Mobius Sees Blessing for Russian Economy in Crude Oil Collapseby
Oil drop may force government to diversify economy: Mobius
Russia gets about half of budget revenue from oil, gas sales
The slump in crude prices may finally force Vladimir Putin’s government to take steps to diversify Russia’s economy by bolstering businesses outside the commodities industry, according to Mark Mobius of Franklin Templeton Investments.
“In view of the fact that the Russian government budget has been so reliant on oil prices it is clear that the prospects for the economy and the market aren’t good,” Mobius, chairman of the emerging markets group at Franklin Templeton Investments, said by e-mail on Thursday. “However, this development could be a blessing in disguise if the country is able to diversify the economy so the government income is not so reliant on oil."
About half of the 50 stocks in Russia’s benchmark Micex equity gauge are commodity producers, while almost 50 percent of government revenue comes from the oil and natural gas industries.

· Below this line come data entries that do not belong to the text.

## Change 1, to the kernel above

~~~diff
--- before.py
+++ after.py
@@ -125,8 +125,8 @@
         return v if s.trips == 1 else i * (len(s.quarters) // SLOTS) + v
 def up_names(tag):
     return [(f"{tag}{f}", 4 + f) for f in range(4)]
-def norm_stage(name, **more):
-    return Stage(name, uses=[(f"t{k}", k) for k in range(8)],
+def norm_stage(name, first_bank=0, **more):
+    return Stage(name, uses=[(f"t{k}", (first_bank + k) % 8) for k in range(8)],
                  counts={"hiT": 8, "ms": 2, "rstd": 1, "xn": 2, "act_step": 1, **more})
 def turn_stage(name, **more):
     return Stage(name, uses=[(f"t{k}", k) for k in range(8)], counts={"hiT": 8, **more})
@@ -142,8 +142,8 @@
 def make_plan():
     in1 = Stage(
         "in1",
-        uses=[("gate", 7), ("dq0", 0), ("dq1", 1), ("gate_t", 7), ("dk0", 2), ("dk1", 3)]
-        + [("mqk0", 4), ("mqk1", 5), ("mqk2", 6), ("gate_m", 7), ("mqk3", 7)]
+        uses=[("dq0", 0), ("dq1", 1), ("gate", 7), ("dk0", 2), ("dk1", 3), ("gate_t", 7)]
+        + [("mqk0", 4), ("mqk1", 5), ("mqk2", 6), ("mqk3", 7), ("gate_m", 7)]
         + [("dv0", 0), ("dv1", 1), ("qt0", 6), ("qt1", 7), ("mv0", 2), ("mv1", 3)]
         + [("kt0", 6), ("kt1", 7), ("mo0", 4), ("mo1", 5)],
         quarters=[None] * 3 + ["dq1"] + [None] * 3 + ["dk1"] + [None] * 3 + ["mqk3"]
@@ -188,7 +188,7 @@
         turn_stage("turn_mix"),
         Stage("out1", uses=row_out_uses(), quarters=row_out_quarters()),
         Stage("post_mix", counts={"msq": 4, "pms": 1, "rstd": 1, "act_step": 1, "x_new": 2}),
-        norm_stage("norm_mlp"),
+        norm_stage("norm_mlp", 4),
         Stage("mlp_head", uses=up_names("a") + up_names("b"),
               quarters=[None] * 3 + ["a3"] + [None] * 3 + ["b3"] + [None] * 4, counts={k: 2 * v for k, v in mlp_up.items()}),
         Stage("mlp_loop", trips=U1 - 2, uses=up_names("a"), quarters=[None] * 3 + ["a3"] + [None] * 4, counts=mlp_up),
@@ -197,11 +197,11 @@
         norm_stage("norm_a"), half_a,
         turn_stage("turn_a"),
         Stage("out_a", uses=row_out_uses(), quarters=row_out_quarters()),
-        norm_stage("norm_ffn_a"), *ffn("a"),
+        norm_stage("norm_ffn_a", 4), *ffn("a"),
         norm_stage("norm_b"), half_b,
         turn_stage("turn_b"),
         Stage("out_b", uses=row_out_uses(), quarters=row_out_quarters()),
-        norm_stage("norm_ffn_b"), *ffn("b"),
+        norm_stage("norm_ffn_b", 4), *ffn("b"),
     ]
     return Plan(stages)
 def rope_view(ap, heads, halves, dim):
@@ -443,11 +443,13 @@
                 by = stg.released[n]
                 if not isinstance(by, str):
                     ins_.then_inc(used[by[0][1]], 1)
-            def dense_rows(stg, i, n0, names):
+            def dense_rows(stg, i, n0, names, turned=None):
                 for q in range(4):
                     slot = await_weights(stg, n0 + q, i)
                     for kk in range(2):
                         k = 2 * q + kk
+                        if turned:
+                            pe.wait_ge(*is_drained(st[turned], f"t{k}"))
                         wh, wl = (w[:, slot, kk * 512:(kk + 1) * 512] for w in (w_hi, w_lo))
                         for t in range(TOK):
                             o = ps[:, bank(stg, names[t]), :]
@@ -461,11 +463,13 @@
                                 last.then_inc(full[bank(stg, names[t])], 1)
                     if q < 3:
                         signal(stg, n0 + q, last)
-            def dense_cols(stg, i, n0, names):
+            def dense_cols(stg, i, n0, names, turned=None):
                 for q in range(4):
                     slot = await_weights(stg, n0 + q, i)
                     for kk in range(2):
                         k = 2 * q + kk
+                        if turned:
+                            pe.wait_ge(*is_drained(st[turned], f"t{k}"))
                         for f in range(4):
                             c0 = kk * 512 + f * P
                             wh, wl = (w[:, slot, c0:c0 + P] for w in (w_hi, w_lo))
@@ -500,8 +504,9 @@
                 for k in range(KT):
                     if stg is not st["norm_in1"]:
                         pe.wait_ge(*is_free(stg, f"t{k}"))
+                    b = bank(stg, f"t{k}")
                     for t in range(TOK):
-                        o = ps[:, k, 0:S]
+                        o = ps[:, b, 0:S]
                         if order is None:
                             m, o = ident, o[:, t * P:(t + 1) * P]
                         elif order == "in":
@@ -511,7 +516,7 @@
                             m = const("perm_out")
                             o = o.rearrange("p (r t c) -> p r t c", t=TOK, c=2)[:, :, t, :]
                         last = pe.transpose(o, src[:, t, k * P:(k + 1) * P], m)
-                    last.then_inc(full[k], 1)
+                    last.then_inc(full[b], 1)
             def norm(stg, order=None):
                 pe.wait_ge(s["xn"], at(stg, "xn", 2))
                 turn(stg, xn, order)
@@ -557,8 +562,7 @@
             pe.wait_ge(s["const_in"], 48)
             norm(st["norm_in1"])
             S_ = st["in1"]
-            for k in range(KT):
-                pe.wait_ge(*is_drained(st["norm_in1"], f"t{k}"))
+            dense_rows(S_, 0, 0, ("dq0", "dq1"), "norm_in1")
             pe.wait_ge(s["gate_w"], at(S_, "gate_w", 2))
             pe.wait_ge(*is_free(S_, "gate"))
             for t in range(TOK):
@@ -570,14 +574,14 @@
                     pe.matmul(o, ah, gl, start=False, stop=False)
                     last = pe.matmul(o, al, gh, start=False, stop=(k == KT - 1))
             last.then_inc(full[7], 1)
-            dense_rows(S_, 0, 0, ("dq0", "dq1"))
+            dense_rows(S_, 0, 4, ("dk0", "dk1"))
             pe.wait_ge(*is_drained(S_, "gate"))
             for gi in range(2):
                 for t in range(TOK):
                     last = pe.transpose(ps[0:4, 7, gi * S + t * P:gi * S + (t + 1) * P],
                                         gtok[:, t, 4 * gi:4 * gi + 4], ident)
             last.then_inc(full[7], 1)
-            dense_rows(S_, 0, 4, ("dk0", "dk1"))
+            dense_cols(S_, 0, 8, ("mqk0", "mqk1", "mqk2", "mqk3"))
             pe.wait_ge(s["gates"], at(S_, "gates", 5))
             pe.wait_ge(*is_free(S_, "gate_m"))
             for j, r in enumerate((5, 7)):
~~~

With Brent crude at the lowest level in 12 years, Russia is reining in budget spending and the finance minister warned on Wednesday that authorities may burn through one of the nation’s two sovereign wealth coffers by the end of the year if no steps are taken.
The commodities rout has compounded the effect of U.S. and European sanctions over Russia’s role in the Ukrainian conflict that restrict its access to global financial markets. The 2016 budget is based on an average oil price of $50 a barrel, while Brent was trading at $30.34 on Thursday.
“With oil prices so low the Russian government budget is not in good shape which would constrain any stimulation measures the government might want to implement,” Mobius said.